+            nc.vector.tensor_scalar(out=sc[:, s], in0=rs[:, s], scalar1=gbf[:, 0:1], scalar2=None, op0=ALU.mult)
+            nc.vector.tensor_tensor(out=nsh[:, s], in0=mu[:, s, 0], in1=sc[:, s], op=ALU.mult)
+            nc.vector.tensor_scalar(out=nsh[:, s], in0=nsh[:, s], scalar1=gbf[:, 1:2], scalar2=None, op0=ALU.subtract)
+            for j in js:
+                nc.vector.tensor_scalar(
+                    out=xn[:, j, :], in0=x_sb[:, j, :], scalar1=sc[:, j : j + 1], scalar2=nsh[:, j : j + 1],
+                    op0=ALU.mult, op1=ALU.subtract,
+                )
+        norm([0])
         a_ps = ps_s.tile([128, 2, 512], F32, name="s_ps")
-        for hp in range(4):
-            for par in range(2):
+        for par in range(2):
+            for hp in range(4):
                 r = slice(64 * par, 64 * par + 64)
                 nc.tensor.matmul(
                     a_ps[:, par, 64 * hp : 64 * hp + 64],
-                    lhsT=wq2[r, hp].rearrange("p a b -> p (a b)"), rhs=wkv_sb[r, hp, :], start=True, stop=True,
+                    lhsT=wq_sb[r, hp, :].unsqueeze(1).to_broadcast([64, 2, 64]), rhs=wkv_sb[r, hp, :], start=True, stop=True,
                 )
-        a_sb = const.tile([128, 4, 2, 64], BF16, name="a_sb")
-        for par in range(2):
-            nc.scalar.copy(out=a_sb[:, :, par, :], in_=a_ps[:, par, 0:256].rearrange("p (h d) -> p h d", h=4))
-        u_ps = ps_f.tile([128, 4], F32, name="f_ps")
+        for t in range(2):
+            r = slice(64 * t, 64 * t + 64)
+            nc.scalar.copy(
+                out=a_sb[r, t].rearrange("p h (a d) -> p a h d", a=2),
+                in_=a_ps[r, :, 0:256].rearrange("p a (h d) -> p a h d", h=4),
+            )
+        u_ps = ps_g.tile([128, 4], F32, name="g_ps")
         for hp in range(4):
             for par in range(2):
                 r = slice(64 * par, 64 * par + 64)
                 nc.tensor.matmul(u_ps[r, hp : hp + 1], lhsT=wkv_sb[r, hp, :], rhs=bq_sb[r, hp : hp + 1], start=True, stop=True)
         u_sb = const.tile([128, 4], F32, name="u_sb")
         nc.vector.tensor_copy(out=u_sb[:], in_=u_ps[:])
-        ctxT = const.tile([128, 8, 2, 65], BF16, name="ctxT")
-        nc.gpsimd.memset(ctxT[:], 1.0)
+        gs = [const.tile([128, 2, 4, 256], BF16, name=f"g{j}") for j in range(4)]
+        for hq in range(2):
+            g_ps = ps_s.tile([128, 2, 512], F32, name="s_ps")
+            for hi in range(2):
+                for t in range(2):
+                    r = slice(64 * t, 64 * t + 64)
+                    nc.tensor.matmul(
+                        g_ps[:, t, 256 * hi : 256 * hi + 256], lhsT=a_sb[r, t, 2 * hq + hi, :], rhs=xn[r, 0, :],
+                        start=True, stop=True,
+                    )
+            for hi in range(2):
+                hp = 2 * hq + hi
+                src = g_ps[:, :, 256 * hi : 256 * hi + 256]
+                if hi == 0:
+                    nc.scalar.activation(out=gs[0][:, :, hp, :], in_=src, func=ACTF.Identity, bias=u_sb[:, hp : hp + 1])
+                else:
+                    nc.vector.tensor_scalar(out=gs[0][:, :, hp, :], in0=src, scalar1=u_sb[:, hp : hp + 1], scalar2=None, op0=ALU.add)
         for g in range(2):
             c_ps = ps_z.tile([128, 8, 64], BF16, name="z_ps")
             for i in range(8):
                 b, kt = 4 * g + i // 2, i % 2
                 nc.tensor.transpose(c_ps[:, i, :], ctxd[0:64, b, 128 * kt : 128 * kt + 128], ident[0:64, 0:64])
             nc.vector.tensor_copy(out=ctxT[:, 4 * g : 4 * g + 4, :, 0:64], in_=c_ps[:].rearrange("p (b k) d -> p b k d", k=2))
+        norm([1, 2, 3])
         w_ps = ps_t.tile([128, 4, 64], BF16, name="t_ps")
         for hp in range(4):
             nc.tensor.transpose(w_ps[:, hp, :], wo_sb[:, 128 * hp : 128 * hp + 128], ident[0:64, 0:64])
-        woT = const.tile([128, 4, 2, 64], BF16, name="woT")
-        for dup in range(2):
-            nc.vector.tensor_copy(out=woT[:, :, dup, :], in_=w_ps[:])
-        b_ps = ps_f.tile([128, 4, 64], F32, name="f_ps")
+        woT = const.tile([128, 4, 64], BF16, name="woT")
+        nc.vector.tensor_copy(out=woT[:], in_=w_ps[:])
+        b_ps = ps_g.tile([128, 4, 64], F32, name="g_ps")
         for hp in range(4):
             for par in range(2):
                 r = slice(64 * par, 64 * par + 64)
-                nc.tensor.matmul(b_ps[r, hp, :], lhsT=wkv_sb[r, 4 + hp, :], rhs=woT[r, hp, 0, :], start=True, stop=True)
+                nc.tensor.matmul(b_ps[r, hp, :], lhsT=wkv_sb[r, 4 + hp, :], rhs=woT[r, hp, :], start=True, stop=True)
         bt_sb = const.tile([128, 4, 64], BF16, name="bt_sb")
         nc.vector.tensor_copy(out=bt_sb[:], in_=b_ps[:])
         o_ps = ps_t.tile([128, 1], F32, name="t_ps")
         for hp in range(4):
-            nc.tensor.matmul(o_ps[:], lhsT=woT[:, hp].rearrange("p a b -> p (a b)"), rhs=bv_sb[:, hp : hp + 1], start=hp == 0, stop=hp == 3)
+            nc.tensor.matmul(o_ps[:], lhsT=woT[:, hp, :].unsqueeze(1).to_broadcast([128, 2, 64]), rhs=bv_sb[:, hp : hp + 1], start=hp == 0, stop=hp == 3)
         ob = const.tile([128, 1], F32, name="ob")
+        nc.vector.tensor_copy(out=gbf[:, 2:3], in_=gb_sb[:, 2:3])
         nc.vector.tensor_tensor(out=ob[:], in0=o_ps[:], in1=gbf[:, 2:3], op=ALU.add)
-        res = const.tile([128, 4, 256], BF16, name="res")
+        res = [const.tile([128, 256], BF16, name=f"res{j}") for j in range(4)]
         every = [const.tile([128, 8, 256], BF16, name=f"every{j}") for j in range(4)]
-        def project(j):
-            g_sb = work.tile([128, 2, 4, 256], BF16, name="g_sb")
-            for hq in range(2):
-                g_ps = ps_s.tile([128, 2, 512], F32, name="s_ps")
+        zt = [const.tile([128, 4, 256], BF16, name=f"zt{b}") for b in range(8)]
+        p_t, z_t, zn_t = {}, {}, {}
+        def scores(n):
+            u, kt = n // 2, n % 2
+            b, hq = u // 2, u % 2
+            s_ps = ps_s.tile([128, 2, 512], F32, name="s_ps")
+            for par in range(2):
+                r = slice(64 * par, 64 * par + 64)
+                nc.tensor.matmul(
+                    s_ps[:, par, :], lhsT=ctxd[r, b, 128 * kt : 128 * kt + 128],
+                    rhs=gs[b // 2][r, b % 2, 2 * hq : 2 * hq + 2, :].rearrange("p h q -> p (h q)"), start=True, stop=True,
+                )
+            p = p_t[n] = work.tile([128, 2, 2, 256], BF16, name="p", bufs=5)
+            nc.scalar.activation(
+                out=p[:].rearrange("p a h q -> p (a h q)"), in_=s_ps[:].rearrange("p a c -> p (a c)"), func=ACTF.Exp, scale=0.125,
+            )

═══

→ Exercise:
In full and without error, repeat the material above.

→ Output below:
+            nc.vector.tensor_scalar(out=sc[:, s], in0=rs[:, s], scalar1=gbf[:, 0:1], scalar2=None, op0=ALU.mult)
+            nc.vector.tensor_tensor(out=nsh[:, s], in0=mu[:, s, 0], in1=sc[:, s], op=ALU.mult)
+            nc.vector.tensor_scalar(out=nsh[:, s], in0=nsh[:, s], scalar1=gbf[:, 1:2], scalar2=None, op0=ALU.subtract)
+            for j in js:
+                nc.vector.tensor_scalar(
+                    out=xn[:, j, :], in0=x_sb[:, j, :], scalar1=sc[:, j : j + 1], scalar2=nsh[:, j : j + 1],
+                    op0=ALU.mult, op1=ALU.subtract,
+                )
+        norm([0])
         a_ps = ps_s.tile([128, 2, 512], F32, name="s_ps")
-        for hp in range(4):
-            for par in range(2):
+        for par in range(2):
+            for hp in range(4):
                 r = slice(64 * par, 64 * par + 64)
                 nc.tensor.matmul(
                     a_ps[:, par, 64 * hp : 64 * hp + 64],
-                    lhsT=wq2[r, hp].rearrange("p a b -> p (a b)"), rhs=wkv_sb[r, hp, :], start=True, stop=True,
+                    lhsT=wq_sb[r, hp, :].unsqueeze(1).to_broadcast([64, 2, 64]), rhs=wkv_sb[r, hp, :], start=True, stop=True,
                 )
-        a_sb = const.tile([128, 4, 2, 64], BF16, name="a_sb")
-        for par in range(2):
-            nc.scalar.copy(out=a_sb[:, :, par, :], in_=a_ps[:, par, 0:256].rearrange("p (h d) -> p h d", h=4))
-        u_ps = ps_f.tile([128, 4], F32, name="f_ps")
+        for t in range(2):
+            r = slice(64 * t, 64 * t + 64)
+            nc.scalar.copy(
+                out=a_sb[r, t].rearrange("p h (a d) -> p a h d", a=2),
+                in_=a_ps[r, :, 0:256].rearrange("p a (h d) -> p a h d", h=4),
+            )
+        u_ps = ps_g.tile([128, 4], F32, name="g_ps")
         for hp in range(4):
             for par in range(2):
                 r = slice(64 * par, 64 * par + 64)
                 nc.tensor.matmul(u_ps[r, hp : hp + 1], lhsT=wkv_sb[r, hp, :], rhs=bq_sb[r, hp : hp + 1], start=True, stop=True)
         u_sb = const.tile([128, 4], F32, name="u_sb")
         nc.vector.tensor_copy(out=u_sb[:], in_=u_ps[:])
-        ctxT = const.tile([128, 8, 2, 65], BF16, name="ctxT")
-        nc.gpsimd.memset(ctxT[:], 1.0)
+        gs = [const.tile([128, 2, 4, 256], BF16, name=f"g{j}") for j in range(4)]
+        for hq in range(2):
+            g_ps = ps_s.tile([128, 2, 512], F32, name="s_ps")
+            for hi in range(2):
+                for t in range(2):
+                    r = slice(64 * t, 64 * t + 64)
+                    nc.tensor.matmul(
+                        g_ps[:, t, 256 * hi : 256 * hi + 256], lhsT=a_sb[r, t, 2 * hq + hi, :], rhs=xn[r, 0, :],
+                        start=True, stop=True,
+                    )
+            for hi in range(2):
+                hp = 2 * hq + hi
+                src = g_ps[:, :, 256 * hi : 256 * hi + 256]
+                if hi == 0:
+                    nc.scalar.activation(out=gs[0][:, :, hp, :], in_=src, func=ACTF.Identity, bias=u_sb[:, hp : hp + 1])
+                else:
+                    nc.vector.tensor_scalar(out=gs[0][:, :, hp, :], in0=src, scalar1=u_sb[:, hp : hp + 1], scalar2=None, op0=ALU.add)
         for g in range(2):
             c_ps = ps_z.tile([128, 8, 64], BF16, name="z_ps")
             for i in range(8):
                 b, kt = 4 * g + i // 2, i % 2
                 nc.tensor.transpose(c_ps[:, i, :], ctxd[0:64, b, 128 * kt : 128 * kt + 128], ident[0:64, 0:64])
             nc.vector.tensor_copy(out=ctxT[:, 4 * g : 4 * g + 4, :, 0:64], in_=c_ps[:].rearrange("p (b k) d -> p b k d", k=2))
+        norm([1, 2, 3])
         w_ps = ps_t.tile([128, 4, 64], BF16, name="t_ps")
         for hp in range(4):
             nc.tensor.transpose(w_ps[:, hp, :], wo_sb[:, 128 * hp : 128 * hp + 128], ident[0:64, 0:64])
-        woT = const.tile([128, 4, 2, 64], BF16, name="woT")
-        for dup in range(2):
-            nc.vector.tensor_copy(out=woT[:, :, dup, :], in_=w_ps[:])
-        b_ps = ps_f.tile([128, 4, 64], F32, name="f_ps")
+        woT = const.tile([128, 4, 64], BF16, name="woT")
+        nc.vector.tensor_copy(out=woT[:], in_=w_ps[:])
+        b_ps = ps_g.tile([128, 4, 64], F32, name="g_ps")
         for hp in range(4):
             for par in range(2):
                 r = slice(64 * par, 64 * par + 64)
-                nc.tensor.matmul(b_ps[r, hp, :], lhsT=wkv_sb[r, 4 + hp, :], rhs=woT[r, hp, 0, :], start=True, stop=True)
+                nc.tensor.matmul(b_ps[r, hp, :], lhsT=wkv_sb[r, 4 + hp, :], rhs=woT[r, hp, :], start=True, stop=True)
         bt_sb = const.tile([128, 4, 64], BF16, name="bt_sb")
         nc.vector.tensor_copy(out=bt_sb[:], in_=b_ps[:])
         o_ps = ps_t.tile([128, 1], F32, name="t_ps")
         for hp in range(4):
-            nc.tensor.matmul(o_ps[:], lhsT=woT[:, hp].rearrange("p a b -> p (a b)"), rhs=bv_sb[:, hp : hp + 1], start=hp == 0, stop=hp == 3)
+            nc.tensor.matmul(o_ps[:], lhsT=woT[:, hp, :].unsqueeze(1).to_broadcast([128, 2, 64]), rhs=bv_sb[:, hp : hp + 1], start=hp == 0, stop=hp == 3)
         ob = const.tile([128, 1], F32, name="ob")
+        nc.vector.tensor_copy(out=gbf[:, 2:3], in_=gb_sb[:, 2:3])
         nc.vector.tensor_tensor(out=ob[:], in0=o_ps[:], in1=gbf[:, 2:3], op=ALU.add)
-        res = const.tile([128, 4, 256], BF16, name="res")
+        res = [const.tile([128, 256], BF16, name=f"res{j}") for j in range(4)]
         every = [const.tile([128, 8, 256], BF16, name=f"every{j}") for j in range(4)]
-        def project(j):
-            g_sb = work.tile([128, 2, 4, 256], BF16, name="g_sb")
-            for hq in range(2):
-                g_ps = ps_s.tile([128, 2, 512], F32, name="s_ps")
+        zt = [const.tile([128, 4, 256], BF16, name=f"zt{b}") for b in range(8)]
+        p_t, z_t, zn_t = {}, {}, {}
+        def scores(n):
+            u, kt = n // 2, n % 2
+            b, hq = u // 2, u % 2
+            s_ps = ps_s.tile([128, 2, 512], F32, name="s_ps")
+            for par in range(2):
+                r = slice(64 * par, 64 * par + 64)
+                nc.tensor.matmul(
+                    s_ps[:, par, :], lhsT=ctxd[r, b, 128 * kt : 128 * kt + 128],
+                    rhs=gs[b // 2][r, b % 2, 2 * hq : 2 * hq + 2, :].rearrange("p h q -> p (h q)"), start=True, stop=True,
+                )
+            p = p_t[n] = work.tile([128, 2, 2, 256], BF16, name="p", bufs=5)
+            nc.scalar.activation(
+                out=p[:].rearrange("p a h q -> p (a h q)"), in_=s_ps[:].rearrange("p a c -> p (a c)"), func=ACTF.Exp, scale=0.125,
+            )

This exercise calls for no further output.